Polish and Romanian nationals accounted for almost half of last year’s near-record numbers, with around 4,100 Poles and 3,900 Romanians coming to Denmark to work. Some 1,800 came from Lithuania and another 1,200 from Bulgaria. 
 
An OECD report from December showed that Poles and Romanians are the fastest-growing group of immigrants in Denmark. 
 
 
The anti-immigration Danish People’s Party (DF) said that sharp influx of eastern European workers are taking jobs from Danes.
 
“It can make it harder to get more Danes into the labour market when it is so easy to bring in workers from other countries,” DF spokesman Martin Henriksen told Finans. 
 
Within fellow opposition party Venstre, however, the interpretation was quite different. 
 
“I can understand why eastern Europeans come to Denmark to work.
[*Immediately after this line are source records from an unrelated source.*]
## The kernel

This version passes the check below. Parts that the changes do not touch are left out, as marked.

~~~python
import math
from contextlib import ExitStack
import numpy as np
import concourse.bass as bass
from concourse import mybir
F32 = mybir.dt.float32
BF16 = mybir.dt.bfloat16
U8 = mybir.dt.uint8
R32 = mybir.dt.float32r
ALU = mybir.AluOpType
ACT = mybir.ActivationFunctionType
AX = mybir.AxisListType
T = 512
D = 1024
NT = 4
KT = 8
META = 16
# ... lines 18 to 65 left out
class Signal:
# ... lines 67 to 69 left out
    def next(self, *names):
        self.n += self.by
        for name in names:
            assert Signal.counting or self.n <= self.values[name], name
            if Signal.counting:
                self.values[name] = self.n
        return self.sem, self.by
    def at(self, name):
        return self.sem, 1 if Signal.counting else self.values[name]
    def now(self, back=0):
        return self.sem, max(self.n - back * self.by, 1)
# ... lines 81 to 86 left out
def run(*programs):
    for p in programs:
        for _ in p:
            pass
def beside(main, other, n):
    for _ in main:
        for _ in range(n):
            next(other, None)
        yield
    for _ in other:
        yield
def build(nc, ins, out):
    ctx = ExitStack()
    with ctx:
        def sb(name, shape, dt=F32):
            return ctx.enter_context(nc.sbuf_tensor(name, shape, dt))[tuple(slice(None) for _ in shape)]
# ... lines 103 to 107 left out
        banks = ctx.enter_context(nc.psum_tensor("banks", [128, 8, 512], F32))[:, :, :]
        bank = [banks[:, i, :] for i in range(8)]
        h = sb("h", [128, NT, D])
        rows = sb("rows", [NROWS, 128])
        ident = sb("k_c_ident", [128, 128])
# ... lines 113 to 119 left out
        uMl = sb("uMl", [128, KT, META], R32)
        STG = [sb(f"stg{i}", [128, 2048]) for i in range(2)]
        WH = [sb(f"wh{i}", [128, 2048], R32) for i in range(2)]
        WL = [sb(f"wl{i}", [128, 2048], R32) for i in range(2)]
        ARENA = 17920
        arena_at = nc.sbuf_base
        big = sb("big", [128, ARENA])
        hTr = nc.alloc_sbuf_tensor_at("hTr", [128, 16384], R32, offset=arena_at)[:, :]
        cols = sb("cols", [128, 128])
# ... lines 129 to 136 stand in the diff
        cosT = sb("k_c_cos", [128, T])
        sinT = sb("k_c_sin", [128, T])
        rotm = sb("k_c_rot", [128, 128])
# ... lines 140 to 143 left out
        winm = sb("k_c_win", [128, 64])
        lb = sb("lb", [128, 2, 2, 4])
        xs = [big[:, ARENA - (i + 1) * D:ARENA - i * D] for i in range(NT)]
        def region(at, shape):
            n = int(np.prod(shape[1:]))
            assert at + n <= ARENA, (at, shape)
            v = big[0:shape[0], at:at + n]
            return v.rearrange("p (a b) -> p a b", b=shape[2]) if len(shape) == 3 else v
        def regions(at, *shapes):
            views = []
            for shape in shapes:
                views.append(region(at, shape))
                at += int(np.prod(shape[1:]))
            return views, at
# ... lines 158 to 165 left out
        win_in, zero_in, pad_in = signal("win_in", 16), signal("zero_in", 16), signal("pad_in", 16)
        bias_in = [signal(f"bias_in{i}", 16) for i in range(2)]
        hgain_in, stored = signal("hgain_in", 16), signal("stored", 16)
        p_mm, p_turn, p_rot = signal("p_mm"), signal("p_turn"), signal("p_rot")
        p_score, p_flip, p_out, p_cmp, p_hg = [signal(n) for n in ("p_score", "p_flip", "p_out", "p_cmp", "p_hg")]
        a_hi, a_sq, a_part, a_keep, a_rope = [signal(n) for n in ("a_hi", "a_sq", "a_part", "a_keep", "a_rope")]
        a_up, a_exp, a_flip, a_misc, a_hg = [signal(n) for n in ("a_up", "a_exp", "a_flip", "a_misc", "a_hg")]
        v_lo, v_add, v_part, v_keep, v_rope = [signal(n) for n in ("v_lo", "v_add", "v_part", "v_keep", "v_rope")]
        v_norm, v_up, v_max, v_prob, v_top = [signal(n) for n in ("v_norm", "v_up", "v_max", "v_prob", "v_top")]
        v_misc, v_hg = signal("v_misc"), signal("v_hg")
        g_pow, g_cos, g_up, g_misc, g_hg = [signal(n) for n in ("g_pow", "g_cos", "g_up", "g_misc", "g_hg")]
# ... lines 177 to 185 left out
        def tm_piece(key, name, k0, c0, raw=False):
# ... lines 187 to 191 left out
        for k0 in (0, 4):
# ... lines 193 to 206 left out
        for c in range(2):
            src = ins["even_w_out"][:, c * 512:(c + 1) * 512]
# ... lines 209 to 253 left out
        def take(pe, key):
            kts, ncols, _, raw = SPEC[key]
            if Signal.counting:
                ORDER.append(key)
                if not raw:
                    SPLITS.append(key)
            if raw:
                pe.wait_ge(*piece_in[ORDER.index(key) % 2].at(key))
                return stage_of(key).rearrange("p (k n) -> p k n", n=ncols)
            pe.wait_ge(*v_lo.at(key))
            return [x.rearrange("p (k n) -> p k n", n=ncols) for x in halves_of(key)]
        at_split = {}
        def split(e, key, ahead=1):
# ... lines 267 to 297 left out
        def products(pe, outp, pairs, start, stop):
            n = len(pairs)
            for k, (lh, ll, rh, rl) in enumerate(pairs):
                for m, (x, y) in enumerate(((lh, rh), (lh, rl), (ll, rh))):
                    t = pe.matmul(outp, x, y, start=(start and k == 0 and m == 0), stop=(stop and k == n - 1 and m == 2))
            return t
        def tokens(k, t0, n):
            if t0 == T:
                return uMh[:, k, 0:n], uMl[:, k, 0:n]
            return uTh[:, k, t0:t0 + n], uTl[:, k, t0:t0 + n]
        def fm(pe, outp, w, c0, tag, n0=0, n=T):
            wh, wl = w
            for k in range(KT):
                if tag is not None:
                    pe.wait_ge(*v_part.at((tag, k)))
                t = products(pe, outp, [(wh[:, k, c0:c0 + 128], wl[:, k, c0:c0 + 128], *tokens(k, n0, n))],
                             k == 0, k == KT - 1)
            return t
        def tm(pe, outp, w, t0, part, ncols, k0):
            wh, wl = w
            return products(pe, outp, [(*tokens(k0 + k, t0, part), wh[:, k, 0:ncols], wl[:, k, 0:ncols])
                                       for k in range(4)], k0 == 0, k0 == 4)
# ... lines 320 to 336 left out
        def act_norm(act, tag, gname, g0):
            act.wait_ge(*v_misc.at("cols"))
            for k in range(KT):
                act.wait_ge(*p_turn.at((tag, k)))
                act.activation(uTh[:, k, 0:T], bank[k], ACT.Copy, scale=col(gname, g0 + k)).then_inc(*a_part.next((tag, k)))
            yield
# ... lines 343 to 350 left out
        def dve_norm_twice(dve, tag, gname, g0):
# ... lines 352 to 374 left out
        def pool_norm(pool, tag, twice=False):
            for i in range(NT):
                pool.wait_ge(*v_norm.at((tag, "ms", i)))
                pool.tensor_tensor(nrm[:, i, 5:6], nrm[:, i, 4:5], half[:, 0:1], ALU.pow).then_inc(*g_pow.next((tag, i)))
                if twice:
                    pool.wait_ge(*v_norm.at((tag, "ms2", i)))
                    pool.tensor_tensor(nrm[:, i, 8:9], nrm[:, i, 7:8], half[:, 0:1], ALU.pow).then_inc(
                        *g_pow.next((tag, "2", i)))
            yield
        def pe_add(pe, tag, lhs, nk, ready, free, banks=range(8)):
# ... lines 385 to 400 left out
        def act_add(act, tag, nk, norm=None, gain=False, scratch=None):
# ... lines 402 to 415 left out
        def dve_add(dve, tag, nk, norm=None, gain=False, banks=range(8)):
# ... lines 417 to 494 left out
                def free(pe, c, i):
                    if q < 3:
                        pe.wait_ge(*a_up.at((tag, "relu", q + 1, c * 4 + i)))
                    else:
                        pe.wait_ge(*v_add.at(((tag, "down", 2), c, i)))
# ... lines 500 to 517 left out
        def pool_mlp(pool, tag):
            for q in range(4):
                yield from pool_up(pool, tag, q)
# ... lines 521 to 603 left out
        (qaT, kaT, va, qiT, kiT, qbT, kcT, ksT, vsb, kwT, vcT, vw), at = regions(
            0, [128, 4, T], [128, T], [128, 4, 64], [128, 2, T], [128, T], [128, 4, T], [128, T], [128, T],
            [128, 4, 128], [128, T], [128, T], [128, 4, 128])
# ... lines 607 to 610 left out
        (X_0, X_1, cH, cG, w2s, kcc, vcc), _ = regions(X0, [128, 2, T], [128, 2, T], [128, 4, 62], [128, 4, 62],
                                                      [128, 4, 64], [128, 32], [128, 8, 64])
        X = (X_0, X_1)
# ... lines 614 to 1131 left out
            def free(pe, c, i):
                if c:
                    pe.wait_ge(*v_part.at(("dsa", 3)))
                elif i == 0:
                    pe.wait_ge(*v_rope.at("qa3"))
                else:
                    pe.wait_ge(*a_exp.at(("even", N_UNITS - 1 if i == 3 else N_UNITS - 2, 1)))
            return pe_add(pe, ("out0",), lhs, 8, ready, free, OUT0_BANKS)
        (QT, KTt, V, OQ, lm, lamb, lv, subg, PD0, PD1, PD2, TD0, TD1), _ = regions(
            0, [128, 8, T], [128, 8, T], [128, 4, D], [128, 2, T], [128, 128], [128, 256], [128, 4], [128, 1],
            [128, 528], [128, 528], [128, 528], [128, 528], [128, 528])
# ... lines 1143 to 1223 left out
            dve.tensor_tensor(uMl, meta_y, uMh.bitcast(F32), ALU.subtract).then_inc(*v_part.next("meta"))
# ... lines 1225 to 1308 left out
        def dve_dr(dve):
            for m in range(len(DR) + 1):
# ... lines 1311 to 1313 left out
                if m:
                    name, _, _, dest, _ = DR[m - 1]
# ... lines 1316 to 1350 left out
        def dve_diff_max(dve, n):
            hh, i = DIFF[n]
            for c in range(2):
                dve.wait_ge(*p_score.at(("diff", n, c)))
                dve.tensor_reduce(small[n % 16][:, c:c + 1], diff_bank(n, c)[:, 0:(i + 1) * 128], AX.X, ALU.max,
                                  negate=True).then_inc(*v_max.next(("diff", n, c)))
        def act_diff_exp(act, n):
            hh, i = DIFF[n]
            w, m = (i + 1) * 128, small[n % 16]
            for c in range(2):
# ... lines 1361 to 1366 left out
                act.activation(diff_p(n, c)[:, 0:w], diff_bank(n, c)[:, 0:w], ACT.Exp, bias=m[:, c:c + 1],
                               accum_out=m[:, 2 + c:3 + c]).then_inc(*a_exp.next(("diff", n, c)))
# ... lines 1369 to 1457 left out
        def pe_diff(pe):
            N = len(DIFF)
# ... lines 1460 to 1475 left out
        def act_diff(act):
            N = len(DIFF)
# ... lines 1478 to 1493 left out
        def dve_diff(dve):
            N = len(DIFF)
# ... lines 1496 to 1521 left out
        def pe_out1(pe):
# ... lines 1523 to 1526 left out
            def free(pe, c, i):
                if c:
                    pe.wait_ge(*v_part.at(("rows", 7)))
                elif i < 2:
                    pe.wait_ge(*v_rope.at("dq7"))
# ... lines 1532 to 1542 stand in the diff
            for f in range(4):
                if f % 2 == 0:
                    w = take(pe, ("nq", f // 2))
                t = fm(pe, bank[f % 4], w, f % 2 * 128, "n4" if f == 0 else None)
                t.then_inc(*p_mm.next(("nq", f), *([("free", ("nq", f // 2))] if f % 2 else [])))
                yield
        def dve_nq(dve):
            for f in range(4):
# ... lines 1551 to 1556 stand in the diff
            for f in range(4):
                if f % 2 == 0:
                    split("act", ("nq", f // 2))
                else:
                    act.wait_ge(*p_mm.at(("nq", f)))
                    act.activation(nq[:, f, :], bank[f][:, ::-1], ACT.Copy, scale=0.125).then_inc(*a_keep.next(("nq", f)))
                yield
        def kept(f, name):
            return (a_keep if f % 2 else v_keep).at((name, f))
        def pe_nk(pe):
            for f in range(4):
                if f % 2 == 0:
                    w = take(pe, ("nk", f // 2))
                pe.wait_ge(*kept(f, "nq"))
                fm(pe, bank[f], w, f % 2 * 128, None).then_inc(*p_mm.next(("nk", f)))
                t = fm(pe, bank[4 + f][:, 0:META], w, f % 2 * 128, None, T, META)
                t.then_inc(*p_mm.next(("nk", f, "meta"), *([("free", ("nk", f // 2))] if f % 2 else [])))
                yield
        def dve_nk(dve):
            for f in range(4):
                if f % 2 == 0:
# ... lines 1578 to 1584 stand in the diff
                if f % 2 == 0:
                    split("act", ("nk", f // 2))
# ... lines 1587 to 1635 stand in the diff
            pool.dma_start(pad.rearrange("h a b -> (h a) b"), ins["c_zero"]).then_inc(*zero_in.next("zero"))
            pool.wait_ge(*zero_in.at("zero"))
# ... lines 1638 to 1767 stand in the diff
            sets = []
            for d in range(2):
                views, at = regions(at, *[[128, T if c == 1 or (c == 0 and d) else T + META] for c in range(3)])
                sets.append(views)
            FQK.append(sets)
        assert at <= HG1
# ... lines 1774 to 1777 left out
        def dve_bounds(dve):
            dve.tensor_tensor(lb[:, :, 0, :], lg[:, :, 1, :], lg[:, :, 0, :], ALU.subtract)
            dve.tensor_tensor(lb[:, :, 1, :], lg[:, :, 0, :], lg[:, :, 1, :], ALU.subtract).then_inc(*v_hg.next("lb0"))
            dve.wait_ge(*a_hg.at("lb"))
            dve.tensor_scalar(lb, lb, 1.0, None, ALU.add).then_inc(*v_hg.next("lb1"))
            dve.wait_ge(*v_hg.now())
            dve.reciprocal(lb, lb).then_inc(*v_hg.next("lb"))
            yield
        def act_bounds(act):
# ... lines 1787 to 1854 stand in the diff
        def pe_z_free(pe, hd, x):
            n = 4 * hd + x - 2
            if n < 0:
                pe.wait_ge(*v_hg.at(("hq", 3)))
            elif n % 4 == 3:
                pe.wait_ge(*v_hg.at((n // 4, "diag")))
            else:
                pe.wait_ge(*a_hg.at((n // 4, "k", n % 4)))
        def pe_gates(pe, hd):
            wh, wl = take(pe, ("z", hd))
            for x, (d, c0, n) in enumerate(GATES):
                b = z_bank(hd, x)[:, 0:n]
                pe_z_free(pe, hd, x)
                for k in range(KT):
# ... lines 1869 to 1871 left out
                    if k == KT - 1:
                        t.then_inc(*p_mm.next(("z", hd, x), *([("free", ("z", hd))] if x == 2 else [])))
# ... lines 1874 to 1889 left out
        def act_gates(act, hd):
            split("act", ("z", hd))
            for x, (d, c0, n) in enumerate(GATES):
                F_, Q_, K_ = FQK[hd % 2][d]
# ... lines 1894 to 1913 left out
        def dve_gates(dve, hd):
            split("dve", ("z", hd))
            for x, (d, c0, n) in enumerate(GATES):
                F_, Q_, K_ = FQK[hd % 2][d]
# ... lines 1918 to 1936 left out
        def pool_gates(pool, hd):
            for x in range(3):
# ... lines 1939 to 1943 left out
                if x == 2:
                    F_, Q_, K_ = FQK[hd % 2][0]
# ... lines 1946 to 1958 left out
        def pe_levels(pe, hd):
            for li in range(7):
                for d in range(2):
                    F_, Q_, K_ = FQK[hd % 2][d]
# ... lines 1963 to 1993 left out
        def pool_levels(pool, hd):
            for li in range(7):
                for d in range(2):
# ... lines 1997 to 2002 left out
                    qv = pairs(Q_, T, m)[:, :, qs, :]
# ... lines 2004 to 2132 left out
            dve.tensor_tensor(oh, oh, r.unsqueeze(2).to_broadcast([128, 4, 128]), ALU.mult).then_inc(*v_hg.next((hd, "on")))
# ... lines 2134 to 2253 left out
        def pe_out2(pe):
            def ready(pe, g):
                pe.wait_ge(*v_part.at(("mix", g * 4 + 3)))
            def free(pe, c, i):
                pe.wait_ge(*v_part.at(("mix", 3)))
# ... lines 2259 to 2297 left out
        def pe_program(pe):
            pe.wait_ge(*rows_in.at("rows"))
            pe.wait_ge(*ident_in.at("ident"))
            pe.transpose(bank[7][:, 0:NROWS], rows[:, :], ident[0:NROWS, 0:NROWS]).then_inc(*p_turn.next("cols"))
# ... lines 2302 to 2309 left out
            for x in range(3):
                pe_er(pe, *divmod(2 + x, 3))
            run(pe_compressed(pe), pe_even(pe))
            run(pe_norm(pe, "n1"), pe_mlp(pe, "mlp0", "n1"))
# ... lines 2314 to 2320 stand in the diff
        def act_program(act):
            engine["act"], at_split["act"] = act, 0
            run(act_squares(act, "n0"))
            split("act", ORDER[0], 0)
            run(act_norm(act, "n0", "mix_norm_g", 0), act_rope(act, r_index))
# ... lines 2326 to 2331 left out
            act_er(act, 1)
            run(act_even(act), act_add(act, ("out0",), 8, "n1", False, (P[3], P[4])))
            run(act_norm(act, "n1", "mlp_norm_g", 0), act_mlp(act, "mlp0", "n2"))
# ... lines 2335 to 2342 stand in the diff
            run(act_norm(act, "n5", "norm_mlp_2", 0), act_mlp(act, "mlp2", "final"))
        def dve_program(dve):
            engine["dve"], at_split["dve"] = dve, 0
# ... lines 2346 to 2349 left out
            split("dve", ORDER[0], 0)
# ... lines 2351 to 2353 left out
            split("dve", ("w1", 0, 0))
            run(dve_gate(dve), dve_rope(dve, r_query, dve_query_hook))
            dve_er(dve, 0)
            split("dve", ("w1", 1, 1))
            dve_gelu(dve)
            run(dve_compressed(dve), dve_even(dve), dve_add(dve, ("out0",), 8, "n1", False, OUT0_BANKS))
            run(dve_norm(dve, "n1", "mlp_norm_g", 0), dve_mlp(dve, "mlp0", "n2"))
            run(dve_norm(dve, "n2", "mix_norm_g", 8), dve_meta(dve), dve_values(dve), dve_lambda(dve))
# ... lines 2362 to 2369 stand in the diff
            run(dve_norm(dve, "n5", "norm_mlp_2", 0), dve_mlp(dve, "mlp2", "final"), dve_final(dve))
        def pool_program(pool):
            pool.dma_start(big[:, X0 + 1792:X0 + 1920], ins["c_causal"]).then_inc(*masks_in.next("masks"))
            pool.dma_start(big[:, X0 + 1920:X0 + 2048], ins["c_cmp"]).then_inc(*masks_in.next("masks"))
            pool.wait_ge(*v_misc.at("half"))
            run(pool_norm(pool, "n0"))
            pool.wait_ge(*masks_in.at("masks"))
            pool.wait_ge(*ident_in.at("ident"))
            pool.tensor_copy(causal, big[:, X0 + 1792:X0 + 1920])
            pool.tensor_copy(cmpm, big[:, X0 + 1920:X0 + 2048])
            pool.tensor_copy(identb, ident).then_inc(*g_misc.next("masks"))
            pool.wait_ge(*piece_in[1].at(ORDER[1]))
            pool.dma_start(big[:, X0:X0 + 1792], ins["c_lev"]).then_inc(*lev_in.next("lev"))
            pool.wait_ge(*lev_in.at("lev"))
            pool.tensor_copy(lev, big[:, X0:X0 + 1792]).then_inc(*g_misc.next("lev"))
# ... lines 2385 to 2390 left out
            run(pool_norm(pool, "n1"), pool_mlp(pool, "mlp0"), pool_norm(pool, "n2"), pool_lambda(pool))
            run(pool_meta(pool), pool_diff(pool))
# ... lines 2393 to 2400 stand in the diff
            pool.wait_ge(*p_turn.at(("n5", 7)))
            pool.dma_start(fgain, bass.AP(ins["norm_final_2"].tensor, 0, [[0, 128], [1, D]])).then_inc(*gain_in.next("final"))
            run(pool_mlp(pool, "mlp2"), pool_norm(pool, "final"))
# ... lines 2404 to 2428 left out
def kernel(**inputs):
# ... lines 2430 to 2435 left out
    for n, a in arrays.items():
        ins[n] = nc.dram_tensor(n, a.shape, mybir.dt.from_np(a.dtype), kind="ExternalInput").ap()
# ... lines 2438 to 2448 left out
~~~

But I think the numbers would be significantly lower if we ensured that it paid to work,” Venstre’s Hans Andersen told Finans, saying that the high levels of public support received by the roughly 130,000 unemployed Danes zap their motivation to find a job. 
 
The ruling Social Democrats had yet another take, with party spokesman Lennart Damsbo-Andersen telling Finans that the 15 percent increase in Europeans coming to Denmark to work shows that “there is room for more people in the Danish job market”.